Embora os aditivos já tivessem sido proibidos pela Anvisa (Agência Nacional de Vigilância Sanitária) em 2012, a Confederação Nacional da Indústria obteve uma liminar por meio da ministra Rosa Weber que impediu que a resolução da agência entrasse em vigor no ano seguinte. Desde então, a ação está parada no STF.
Para o ministério e Inca, os aditivos usados para dar sabor aos cigarros tendem a se transformar em substâncias tóxicas durante a queima.
"O açúcar quando queimado se transforma em substância neurotóxica. Sabemos que é um aditivo intencionalmente colocado com esse objetivo", afirma Cavalcanti.
Ao disfarçar o gosto do cigarro, também podem levar crianças e jovens ao fumo, diz a diretora-geral do Inca, Ana Cristina Pinho.

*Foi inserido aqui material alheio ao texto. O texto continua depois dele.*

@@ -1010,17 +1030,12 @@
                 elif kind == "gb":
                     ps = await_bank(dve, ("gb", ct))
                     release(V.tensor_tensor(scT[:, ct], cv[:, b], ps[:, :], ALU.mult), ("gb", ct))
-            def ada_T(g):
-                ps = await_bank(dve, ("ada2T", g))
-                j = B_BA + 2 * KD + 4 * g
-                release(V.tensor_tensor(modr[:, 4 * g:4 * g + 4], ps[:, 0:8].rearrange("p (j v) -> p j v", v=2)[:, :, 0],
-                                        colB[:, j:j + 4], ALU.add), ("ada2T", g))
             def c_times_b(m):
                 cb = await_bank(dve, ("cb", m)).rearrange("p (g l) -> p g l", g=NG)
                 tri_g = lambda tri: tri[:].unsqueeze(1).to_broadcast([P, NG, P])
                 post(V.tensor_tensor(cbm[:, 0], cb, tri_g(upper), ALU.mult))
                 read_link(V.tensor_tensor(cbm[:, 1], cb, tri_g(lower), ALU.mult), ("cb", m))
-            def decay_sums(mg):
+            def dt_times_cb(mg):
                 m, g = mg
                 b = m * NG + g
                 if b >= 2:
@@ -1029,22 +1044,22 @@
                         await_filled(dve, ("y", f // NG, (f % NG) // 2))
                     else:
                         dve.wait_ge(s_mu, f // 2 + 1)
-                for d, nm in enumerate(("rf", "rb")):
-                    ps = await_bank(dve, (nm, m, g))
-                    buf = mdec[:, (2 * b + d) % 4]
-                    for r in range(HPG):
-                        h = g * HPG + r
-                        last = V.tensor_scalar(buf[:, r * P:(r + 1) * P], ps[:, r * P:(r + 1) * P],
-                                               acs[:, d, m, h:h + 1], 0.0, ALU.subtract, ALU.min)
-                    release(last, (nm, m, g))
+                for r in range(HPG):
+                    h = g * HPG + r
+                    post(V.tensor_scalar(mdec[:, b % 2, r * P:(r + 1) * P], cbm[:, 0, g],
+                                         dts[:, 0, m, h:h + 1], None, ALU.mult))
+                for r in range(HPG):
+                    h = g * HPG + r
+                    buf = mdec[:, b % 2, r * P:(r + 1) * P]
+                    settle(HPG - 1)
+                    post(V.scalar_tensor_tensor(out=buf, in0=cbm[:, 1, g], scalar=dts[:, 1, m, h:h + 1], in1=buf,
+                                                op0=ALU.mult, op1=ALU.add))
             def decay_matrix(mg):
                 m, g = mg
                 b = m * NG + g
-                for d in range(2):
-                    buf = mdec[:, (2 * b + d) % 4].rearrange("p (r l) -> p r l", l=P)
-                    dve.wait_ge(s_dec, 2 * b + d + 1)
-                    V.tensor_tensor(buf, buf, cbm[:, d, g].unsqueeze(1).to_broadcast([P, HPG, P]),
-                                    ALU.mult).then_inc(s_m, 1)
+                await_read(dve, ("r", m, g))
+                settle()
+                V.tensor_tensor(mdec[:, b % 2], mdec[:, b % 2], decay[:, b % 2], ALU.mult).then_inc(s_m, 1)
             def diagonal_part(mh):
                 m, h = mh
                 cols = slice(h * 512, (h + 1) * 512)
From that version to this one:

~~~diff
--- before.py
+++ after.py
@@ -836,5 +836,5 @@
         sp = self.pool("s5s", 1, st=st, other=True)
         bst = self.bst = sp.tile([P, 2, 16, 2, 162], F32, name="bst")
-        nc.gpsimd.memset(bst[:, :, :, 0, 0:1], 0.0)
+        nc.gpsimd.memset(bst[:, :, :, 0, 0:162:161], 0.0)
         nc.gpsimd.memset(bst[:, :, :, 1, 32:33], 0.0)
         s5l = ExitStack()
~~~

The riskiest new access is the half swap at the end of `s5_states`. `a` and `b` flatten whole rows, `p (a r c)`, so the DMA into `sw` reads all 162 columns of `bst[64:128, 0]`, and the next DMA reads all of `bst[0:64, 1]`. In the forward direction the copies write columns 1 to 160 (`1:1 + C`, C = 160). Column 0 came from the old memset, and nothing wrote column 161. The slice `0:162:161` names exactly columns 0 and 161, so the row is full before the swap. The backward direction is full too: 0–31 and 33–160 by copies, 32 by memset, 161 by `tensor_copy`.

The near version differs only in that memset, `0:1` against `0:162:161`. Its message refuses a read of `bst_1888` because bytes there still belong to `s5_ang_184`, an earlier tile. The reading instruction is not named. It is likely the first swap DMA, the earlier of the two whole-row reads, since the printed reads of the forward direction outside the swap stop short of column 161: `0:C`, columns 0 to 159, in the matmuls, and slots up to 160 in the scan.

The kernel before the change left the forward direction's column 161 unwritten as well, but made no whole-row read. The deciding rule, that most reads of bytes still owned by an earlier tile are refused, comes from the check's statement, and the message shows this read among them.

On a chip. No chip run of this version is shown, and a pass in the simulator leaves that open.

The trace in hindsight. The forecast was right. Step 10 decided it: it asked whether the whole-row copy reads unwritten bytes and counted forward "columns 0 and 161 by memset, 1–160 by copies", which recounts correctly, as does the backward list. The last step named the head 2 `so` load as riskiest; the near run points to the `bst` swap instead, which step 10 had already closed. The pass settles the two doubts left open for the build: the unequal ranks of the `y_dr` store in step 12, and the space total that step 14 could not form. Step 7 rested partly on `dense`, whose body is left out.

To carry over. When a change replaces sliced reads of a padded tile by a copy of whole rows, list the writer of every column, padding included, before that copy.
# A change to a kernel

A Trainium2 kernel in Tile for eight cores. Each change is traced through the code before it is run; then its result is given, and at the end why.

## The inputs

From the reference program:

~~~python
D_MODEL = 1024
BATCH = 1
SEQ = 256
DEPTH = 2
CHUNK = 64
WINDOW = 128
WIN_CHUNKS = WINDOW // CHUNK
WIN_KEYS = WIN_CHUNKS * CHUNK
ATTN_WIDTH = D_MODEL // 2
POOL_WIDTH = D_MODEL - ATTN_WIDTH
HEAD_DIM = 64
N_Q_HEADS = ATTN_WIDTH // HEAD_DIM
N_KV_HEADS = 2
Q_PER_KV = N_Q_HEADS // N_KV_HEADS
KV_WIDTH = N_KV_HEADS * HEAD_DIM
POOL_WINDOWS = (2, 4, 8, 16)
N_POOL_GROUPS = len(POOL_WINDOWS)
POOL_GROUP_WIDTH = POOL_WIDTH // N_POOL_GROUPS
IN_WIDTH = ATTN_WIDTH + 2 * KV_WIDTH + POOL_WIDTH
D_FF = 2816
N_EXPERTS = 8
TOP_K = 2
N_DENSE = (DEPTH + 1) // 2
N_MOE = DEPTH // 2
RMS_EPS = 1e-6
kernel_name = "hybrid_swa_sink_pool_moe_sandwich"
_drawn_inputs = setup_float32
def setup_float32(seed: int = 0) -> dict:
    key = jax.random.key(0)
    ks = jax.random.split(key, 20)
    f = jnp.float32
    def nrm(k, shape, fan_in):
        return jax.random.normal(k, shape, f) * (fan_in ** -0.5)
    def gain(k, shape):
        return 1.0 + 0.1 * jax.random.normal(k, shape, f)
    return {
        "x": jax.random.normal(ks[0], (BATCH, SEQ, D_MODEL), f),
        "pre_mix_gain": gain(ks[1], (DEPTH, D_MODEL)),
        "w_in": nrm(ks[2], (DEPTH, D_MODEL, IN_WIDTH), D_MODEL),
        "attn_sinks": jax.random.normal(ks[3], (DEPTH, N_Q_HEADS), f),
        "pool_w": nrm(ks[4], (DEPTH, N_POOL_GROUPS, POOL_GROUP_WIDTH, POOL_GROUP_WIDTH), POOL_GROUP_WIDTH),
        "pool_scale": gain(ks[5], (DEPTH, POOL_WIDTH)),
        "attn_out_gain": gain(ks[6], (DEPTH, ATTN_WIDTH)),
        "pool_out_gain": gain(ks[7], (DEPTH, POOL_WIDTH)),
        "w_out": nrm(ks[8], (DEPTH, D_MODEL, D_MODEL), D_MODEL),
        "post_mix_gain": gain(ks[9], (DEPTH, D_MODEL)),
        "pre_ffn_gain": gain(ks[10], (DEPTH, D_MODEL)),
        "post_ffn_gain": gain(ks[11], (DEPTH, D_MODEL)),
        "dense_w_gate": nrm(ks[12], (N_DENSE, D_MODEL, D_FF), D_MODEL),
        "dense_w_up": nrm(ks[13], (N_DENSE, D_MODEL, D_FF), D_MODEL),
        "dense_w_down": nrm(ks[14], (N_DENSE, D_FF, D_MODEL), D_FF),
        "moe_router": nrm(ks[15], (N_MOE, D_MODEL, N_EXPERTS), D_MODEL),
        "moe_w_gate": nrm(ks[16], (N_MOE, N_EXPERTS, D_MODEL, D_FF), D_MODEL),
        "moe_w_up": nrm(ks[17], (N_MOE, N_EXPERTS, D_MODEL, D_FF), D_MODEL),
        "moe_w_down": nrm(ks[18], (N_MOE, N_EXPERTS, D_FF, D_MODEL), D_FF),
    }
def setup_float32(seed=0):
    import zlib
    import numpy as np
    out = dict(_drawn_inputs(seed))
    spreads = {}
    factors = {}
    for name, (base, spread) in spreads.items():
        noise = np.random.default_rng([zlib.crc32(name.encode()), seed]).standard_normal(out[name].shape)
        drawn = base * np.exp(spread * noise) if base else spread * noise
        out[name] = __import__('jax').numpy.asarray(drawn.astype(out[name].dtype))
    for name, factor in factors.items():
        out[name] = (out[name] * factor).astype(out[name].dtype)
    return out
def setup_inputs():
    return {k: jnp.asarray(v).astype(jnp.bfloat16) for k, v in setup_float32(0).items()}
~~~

"Todos os estudos mostram que o início do hábito de fumar acontece ao final da infância e início da adolescência. É uma etapa estratégica para se prevenir o hábito de fumar. A adição de sabores tornando o cigarro mais agradável facilita essa adesão ao vício."
Já a indústria alega que os aditivos não servem apenas para dar sabor e que não caberia à Anvisa decidir sobre um possível veto, mas ao Congresso.

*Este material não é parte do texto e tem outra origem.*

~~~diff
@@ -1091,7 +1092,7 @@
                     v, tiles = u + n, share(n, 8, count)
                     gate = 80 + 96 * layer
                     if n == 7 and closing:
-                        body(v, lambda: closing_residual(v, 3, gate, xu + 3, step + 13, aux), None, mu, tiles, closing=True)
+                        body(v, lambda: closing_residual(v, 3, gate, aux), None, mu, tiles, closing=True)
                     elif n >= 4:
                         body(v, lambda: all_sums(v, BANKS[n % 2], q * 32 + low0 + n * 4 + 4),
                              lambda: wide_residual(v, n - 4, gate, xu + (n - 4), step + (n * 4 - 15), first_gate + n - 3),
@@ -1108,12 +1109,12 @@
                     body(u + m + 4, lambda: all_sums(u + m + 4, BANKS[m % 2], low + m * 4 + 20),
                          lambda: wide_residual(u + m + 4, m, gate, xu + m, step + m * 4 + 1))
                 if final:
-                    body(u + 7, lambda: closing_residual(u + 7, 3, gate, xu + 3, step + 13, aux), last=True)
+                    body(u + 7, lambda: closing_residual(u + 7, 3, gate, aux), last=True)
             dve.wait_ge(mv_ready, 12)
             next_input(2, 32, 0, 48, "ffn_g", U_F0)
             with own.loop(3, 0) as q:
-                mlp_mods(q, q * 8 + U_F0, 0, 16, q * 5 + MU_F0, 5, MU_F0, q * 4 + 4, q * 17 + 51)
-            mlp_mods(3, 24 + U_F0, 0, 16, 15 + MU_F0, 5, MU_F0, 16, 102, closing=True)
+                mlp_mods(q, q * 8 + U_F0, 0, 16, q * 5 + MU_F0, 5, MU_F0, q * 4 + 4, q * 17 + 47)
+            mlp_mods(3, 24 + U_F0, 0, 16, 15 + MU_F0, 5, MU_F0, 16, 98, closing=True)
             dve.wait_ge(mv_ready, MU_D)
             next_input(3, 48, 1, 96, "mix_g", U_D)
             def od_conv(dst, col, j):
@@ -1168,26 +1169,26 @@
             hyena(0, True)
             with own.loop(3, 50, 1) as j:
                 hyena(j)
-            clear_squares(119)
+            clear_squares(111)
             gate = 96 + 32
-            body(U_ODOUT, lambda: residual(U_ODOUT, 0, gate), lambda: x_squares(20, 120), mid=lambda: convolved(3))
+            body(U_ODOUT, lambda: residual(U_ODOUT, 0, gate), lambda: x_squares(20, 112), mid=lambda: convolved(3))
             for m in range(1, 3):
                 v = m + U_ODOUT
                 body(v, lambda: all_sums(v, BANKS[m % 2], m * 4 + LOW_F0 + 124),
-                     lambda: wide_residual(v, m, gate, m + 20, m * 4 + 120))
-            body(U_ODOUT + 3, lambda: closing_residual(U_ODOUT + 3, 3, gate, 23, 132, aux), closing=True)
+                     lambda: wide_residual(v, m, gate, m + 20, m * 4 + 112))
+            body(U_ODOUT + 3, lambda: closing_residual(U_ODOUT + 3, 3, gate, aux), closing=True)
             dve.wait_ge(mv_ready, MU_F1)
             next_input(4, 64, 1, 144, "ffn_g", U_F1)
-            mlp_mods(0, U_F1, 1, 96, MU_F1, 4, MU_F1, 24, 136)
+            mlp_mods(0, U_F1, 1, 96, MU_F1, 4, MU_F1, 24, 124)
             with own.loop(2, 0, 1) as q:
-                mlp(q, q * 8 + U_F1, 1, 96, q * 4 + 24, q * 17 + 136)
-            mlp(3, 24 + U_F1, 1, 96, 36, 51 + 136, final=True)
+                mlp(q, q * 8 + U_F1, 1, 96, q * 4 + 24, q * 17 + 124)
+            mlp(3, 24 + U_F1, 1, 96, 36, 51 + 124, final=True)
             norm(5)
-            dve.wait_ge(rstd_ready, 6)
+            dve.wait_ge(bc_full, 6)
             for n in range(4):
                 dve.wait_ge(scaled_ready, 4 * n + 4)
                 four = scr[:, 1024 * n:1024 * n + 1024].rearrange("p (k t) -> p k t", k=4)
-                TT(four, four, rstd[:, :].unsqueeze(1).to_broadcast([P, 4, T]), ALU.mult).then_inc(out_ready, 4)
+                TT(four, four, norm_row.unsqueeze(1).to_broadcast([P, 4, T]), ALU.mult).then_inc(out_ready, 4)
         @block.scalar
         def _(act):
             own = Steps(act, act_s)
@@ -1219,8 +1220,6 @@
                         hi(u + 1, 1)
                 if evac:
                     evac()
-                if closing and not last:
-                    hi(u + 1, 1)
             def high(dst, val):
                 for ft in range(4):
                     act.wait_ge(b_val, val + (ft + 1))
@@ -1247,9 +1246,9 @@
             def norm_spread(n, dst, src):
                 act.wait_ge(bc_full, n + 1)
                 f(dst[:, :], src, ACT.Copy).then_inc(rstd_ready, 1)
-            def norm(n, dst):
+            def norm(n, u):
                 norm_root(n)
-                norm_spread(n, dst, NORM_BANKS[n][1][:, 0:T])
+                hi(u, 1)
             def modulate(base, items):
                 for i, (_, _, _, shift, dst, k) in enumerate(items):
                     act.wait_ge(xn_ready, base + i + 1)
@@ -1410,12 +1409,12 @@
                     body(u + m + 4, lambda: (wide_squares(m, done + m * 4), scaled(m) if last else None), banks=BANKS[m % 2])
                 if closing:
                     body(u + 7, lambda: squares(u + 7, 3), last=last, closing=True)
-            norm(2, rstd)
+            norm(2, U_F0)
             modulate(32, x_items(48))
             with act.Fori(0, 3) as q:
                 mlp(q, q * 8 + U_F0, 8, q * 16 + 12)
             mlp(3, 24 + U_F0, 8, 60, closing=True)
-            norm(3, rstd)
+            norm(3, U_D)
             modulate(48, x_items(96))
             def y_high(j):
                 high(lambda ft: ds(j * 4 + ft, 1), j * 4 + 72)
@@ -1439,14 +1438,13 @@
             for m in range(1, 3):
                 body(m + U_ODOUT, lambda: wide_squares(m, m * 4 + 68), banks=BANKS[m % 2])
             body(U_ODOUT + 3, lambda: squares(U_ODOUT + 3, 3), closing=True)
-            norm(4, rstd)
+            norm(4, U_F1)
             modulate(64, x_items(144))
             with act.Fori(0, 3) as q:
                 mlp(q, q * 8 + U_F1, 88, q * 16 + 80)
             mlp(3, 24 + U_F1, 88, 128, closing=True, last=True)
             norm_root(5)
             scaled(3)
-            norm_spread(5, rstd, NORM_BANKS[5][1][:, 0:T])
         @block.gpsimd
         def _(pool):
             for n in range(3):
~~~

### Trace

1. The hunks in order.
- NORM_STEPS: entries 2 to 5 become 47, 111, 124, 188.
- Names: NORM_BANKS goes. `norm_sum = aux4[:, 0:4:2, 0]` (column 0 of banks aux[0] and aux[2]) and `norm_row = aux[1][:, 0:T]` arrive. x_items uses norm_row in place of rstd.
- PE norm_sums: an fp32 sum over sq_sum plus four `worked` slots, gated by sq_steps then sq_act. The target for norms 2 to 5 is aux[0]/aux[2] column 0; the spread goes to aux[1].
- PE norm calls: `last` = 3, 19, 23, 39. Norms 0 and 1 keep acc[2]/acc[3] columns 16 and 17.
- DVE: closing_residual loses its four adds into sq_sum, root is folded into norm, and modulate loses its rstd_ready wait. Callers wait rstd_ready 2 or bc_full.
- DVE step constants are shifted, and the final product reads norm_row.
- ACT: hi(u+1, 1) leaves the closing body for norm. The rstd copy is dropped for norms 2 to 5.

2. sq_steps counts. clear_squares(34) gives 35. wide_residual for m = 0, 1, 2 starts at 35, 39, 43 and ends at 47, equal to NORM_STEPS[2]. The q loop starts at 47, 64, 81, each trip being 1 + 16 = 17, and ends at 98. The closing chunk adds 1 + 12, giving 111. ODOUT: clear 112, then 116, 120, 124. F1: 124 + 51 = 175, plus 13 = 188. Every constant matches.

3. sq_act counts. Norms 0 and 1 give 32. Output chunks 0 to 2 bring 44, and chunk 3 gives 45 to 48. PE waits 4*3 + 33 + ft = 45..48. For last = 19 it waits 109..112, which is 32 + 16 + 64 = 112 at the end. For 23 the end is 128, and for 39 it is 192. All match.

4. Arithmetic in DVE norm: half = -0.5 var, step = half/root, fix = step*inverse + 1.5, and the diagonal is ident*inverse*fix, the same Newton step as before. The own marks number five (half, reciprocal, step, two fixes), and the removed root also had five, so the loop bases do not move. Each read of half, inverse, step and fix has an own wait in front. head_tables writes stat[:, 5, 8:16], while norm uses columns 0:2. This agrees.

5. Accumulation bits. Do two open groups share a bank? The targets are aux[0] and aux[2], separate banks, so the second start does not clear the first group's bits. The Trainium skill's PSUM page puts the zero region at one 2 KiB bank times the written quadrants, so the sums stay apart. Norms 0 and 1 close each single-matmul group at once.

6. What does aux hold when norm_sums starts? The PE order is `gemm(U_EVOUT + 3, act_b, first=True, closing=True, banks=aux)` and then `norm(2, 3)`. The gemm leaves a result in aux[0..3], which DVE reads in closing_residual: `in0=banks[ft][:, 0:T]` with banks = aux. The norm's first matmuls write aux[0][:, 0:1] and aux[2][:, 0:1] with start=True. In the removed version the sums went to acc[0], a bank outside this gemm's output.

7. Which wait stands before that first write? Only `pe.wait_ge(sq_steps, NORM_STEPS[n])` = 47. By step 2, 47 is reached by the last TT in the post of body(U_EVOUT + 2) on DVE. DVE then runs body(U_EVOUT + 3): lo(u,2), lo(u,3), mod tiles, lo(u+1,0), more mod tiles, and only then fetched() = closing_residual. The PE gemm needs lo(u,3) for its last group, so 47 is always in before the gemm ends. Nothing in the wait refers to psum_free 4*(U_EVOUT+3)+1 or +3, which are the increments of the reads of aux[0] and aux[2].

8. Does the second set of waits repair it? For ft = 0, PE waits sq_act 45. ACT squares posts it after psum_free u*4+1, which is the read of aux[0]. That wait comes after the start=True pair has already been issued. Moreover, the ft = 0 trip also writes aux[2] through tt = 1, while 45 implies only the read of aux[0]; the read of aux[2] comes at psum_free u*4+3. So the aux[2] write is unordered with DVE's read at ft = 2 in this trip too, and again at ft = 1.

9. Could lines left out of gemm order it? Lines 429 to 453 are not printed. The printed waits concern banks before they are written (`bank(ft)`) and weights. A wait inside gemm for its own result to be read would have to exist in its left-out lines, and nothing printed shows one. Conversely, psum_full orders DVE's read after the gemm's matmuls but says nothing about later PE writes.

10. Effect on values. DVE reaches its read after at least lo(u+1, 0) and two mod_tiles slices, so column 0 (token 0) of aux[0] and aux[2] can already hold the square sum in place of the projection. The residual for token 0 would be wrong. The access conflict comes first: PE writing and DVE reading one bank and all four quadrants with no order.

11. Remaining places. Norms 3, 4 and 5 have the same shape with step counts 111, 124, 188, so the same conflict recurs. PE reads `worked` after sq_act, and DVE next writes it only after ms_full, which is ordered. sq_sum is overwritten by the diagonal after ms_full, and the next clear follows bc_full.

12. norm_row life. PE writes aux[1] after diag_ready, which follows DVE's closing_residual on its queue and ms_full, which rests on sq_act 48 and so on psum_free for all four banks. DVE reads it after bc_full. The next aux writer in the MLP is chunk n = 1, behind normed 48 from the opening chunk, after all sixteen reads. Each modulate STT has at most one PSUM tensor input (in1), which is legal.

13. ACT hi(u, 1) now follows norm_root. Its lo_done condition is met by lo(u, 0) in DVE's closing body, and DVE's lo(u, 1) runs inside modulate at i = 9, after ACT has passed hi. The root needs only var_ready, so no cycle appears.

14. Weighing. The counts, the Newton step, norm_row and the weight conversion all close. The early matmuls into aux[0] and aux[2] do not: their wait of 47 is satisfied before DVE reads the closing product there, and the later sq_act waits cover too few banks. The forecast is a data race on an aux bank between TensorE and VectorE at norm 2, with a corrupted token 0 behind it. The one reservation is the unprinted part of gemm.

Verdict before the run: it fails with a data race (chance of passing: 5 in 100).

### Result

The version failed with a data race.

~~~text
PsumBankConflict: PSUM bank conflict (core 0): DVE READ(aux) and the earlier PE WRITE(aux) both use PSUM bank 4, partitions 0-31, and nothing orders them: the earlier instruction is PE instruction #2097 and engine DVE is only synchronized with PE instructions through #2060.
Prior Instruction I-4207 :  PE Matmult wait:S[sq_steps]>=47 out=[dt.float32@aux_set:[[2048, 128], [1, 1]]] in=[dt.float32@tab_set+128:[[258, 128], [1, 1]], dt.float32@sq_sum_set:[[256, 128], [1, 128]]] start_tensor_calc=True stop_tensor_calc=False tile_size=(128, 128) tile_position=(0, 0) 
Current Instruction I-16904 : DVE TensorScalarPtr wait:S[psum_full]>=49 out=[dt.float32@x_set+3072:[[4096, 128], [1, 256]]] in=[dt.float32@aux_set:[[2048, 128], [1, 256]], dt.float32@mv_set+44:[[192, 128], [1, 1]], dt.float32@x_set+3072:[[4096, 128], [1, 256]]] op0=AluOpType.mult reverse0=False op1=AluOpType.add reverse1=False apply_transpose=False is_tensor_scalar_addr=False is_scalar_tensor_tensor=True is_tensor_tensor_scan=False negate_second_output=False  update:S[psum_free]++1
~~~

Favorável à proibição, Barros aproveitou a cerimônia para pedir a deputados e membros de entidades que visitassem o gabinete da ministra Rosa Weber para pedir que o processo seja colocado em pauta. "Eu já fui duas vezes."
FUMANTES PASSIVOS
O ministério também apresentou novos dados sobre o consumo de cigarros no Brasil. Em oito anos, o número de fumantes passivos dentro de casa diminuiu 42%, segundo dados da pesquisa Vigitel.
Em 2009, o índice de pessoas que inalam a fumaça de cigarro no domicílio correspondia a 12,9% da população adulta. Já em 2016, ano dos dados mais recentes disponíveis, esse percentual caiu para 7,3%.
Apesar da queda, o número ainda preocupa, informa Fátima Marinho, da Secretaria de Vigilância em Saúde. Estudos apontam que a exposição à fumaça do tabaco está relacionada ao aumento no risco de câncer de pulmão, infarto e de outras doenças graves ligadas ao tabagismo.
"Alguns estados ainda têm alta exposição no ambiente domiciliar. Isso mostra o que temos que focar em termos de políticas públicas", afirma.
O governo atribui a queda tanto no número de fumantes quanto no de fumantes passivos às medidas de controle do tabagismo adotadas nos últimos anos, como a definição de preços mínimos e aumento da taxação dos cigarros, o veto à publicidade e a regulamentação da lei antifumo, que proibiu o fumo em lugares fechados, abolindo fumódromos, por exemplo.
Atualmente, uma em cada dez mortes que ocorrem no país são atribuíveis ao cigarro, segundo dados do Ministério da Saúde. O custo estimado em despesas médicas e perda de produtividade devido ao tabagismo é estimado em R$ 57 bilhões por ano. "São 428 pessoas que morrem por dia em mortes atribuíveis ao cigarro", diz Marinho.
Para Tânia Cavalcanti, do Inca, novas "soluções" apresentadas pela indústria, como o cigarro eletrônico, não são inócuas.
"Ele vem sendo apresentado como um produto que reduz danos para aqueles que não conseguem deixar de fumar. Existe um grande debate disso dentro da saúde pública. Tem menos substâncias tóxicas do que o cigarro convencional. Mas não dá para afirmar que vai trazer benefícios a longo prazo. Não é um produto inócuo", disse.